Quzara LLC, a consulting firm based in Reston, Va., has rolled out a FedRAMP readiness assessment tool, conducting 30 reviews of independent software vendors and cloud providers in its first 60 days of availability.
FedRAMP, which stands for the Federal Risk Authorization Management Program, is a government-wide initiative to provide a seal-of-approval of sorts for companies offering cloud services to federal agencies. The program spells out a standard process of security assessment and authorization.
The Office of Management and Budget established FedRAMP in 2011, and requires any cloud service holding federal data to be authorized under the initiative. It conceived the program to facilitate cloud adoption, but industry executives have viewed the process of vetting cloud security as time-consuming and expensive. Smaller cloud providers, in particular, have balked at the expense and complexity of getting their offerings FedRAMP authorized.
Against that backdrop, Quzara launched its FedRAMP readiness assessment tool, dubbed FRAT. Saif Rahman, Quzara’s co-founder and managing director, said the big players in cloud — AWS and Salesforce, among others — had the deep pockets to invest in FedRAMP compliance six or seven years ago. But that potentially leaves thousands of other cloud providers on the sidelines.
“We have a bunch of smaller ISVs and SaaS [providers] that want to get into the federal market, but are finding it extremely difficult,” Rahman said.
The FRAT tool aims to reduce the expense of FedRAMP. The authorization process starts with a FedRAMP readiness assessment, which determines the extent to which a vendor’s cloud meets FedRAMP controls — or fails to do so. The readiness assessment typically costs around $50,000 on average, with the price tag rising to $100,000 in some cases, Rahman said. The cost of the preliminary cloud check is a deal breaker for many FedRAMP aspirants.
“Seventy percent of the conversations die there,” Rahman said.
FRAT, however, is a free, web-based tool that lets cloud vendors conduct a self-assessment based on a reduced set of security controls. For example, FRAT narrows the 325 controls for a FedRAMP moderate security baseline to 100 of the most critical controls, Rahman explained.
Quzara and its cloud customer discuss the results of the self-assessment in a two-hour workshop, also free of charge. After the talks, clients come away with an understanding of the cost and level of effort required to achieve FedRAMP compliance, Rahman said.
“We help them build a FedRAMP roadmap,” he said. That guidance includes an initial timeline for achieving authorization and a prioritized to-do list for meeting FedRAMP requirements.
Companies participating in FRAT assessments thus far have included the expected smaller ISVs, but also larger entities.
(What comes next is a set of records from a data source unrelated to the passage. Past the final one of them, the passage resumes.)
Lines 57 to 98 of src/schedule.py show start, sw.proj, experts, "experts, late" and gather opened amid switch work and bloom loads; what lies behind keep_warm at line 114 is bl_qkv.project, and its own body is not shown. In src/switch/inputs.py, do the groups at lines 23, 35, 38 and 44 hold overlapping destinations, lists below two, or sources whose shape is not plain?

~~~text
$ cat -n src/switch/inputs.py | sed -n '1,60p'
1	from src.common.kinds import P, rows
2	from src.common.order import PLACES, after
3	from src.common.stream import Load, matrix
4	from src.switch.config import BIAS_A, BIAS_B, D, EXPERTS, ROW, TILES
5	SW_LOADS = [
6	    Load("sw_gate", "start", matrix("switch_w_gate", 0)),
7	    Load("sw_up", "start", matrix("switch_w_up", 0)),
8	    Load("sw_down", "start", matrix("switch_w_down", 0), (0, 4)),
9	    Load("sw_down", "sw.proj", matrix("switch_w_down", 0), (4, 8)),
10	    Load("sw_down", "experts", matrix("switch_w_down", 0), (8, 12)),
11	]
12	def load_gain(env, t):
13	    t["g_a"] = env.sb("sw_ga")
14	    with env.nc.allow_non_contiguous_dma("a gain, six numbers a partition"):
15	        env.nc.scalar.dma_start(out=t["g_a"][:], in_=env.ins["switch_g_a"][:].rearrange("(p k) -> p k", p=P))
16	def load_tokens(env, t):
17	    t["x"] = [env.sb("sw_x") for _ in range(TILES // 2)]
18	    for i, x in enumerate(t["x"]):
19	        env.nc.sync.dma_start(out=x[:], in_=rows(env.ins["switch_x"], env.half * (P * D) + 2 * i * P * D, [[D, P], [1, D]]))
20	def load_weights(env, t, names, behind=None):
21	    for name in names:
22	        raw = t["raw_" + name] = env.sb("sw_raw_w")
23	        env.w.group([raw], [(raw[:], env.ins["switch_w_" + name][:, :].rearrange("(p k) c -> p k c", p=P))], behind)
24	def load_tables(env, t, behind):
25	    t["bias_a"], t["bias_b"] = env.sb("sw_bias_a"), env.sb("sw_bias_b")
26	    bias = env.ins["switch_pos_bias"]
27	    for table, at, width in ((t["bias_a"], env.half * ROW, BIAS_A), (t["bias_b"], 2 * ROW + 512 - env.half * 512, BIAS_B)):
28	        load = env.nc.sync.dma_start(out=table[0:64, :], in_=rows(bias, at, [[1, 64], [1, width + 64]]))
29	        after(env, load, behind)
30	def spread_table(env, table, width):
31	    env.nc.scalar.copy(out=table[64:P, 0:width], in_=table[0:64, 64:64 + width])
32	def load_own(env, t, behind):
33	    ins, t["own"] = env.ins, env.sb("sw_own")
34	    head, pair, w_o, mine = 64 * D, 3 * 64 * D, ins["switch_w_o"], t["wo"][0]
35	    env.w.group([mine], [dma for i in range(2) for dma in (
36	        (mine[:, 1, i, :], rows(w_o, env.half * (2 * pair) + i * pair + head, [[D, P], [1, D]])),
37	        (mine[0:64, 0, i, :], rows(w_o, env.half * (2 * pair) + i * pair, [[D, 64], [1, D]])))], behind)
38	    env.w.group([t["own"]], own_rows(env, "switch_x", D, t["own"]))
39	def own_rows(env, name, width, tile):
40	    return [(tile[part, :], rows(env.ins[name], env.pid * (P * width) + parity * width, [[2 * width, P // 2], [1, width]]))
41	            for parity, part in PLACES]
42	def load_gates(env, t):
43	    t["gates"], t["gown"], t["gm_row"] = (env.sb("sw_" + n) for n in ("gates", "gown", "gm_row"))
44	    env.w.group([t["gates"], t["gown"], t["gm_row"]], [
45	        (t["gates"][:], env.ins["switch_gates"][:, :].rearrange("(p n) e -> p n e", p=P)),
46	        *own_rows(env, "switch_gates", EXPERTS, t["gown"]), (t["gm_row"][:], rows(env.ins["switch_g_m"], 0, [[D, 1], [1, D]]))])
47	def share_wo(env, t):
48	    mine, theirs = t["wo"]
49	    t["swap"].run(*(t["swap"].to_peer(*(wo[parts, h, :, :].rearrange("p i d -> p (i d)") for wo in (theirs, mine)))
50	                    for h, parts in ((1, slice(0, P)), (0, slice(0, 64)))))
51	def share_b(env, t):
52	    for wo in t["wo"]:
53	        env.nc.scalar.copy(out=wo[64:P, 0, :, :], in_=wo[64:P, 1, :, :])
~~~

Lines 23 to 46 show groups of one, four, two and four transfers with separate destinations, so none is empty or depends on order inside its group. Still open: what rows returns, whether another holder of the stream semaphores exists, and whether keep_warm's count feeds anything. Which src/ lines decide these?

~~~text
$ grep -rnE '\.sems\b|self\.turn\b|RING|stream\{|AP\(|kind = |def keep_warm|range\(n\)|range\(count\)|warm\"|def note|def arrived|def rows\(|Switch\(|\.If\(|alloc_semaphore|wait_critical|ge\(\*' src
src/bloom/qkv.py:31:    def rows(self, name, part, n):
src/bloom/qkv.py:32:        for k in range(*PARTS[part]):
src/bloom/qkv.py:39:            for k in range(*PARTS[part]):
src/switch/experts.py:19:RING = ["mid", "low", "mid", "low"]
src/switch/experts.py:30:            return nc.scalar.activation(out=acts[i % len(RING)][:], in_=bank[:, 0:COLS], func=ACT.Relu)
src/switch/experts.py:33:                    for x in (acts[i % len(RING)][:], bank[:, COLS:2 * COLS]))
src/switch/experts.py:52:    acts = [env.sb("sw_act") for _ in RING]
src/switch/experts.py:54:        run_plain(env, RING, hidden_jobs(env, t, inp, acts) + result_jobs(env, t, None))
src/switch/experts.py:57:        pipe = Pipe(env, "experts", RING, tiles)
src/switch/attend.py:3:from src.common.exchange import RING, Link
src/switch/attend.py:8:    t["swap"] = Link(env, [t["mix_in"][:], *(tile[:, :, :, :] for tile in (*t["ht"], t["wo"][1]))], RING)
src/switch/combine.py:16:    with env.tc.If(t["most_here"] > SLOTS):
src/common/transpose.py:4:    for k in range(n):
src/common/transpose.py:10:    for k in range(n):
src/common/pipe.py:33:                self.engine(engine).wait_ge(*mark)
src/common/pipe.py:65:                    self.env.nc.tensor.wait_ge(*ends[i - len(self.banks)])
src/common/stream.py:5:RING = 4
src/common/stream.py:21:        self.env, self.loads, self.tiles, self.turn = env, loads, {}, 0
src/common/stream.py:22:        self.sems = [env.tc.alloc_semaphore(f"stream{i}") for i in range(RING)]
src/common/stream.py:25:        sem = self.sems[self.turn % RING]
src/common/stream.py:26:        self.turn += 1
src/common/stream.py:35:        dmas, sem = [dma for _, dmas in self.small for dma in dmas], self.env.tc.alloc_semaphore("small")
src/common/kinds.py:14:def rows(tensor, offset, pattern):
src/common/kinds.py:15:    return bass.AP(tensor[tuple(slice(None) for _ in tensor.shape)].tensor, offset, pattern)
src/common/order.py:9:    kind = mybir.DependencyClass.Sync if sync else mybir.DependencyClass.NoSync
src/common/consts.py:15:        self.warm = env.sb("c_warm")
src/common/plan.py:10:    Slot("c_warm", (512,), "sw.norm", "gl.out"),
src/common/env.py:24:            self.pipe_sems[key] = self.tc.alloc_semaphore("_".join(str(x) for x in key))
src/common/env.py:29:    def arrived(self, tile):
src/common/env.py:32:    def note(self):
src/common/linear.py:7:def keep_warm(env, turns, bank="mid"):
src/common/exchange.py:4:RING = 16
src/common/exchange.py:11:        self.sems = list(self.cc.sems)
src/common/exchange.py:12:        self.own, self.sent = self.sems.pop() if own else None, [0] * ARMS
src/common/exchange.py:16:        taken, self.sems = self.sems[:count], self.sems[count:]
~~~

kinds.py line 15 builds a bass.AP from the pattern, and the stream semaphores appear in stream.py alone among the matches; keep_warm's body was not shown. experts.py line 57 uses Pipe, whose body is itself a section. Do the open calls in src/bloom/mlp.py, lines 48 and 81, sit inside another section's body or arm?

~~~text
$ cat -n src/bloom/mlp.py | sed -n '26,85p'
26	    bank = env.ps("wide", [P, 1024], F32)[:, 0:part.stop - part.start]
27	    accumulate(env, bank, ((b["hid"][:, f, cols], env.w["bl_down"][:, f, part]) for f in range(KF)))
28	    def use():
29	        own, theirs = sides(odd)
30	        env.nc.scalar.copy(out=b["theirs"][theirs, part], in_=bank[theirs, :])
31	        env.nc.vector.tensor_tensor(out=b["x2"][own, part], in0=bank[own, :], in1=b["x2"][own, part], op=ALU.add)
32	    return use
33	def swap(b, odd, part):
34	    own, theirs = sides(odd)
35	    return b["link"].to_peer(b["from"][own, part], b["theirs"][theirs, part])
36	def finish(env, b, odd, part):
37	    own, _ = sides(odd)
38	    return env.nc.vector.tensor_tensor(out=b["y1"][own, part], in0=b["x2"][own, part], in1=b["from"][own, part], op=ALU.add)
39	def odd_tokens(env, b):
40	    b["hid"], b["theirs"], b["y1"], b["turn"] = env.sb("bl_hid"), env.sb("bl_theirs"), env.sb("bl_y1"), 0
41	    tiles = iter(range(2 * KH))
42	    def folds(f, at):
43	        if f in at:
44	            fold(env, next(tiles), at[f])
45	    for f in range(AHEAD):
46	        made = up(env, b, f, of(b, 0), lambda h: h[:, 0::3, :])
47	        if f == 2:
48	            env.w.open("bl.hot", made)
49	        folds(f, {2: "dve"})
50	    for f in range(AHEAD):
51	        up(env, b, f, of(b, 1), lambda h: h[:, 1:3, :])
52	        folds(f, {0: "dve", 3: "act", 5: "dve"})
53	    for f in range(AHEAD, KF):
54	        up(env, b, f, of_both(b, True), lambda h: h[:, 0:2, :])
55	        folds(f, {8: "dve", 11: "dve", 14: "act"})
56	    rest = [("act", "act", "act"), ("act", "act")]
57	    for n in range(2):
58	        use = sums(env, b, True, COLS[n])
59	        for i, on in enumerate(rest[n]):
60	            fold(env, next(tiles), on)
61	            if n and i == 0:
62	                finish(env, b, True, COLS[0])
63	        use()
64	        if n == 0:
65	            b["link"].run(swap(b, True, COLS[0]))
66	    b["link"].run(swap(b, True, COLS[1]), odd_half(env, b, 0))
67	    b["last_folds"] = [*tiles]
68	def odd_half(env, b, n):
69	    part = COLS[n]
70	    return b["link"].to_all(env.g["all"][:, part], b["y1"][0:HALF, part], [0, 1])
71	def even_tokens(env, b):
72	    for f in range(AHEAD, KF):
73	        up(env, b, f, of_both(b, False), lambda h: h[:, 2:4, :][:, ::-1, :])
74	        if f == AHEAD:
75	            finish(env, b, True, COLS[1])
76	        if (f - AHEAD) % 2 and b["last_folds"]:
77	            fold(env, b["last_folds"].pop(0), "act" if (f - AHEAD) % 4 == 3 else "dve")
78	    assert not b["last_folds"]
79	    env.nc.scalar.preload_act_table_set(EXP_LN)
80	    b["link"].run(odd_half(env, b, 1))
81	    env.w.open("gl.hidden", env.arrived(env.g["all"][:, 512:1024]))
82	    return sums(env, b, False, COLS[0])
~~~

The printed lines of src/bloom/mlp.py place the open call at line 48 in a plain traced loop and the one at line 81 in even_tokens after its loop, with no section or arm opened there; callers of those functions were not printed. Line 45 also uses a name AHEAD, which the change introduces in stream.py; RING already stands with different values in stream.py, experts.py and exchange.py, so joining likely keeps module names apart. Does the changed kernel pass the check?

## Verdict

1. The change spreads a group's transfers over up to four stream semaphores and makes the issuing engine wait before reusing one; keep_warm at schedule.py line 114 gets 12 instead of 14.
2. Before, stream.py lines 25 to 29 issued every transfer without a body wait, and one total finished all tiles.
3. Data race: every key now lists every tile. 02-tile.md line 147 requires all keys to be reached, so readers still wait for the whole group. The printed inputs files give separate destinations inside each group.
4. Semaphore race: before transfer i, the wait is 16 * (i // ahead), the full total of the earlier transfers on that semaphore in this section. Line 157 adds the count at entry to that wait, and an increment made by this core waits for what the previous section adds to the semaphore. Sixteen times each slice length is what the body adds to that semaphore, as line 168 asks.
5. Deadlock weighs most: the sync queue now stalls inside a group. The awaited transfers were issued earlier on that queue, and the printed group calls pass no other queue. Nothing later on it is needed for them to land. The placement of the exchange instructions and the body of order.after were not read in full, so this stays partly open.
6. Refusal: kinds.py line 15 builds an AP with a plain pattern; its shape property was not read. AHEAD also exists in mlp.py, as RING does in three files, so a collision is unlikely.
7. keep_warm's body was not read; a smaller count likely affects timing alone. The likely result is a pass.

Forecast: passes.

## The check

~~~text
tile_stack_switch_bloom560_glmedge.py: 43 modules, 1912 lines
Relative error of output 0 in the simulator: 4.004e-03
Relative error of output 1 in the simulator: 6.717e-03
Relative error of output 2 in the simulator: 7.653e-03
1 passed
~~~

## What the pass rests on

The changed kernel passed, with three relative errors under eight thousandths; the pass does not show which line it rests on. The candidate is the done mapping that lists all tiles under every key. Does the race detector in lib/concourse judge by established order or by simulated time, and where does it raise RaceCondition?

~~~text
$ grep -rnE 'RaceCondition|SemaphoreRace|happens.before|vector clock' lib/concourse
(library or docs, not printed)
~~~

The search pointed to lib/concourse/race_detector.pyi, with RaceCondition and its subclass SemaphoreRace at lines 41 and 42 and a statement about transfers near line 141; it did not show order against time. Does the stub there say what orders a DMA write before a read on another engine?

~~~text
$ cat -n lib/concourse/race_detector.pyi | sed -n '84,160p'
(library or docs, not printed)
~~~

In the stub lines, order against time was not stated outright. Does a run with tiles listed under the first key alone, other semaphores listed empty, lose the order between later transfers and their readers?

Rahman cited the example of a defense contractor with multiple data center-based applications it plans to turn into cloud services. The contractor needs FedRAMP authorization for each one, a costly proposition for even a sizable enterprise.
For Quzara, the no-cost FedRAMP readiness assessment has kept alive conversations with prospective customers, and could lead to fee-based business down the road. In the meantime, Rahman said the early interest in the assessment is encouraging.
“There’s a market that is hungry for real data,” Rahman said.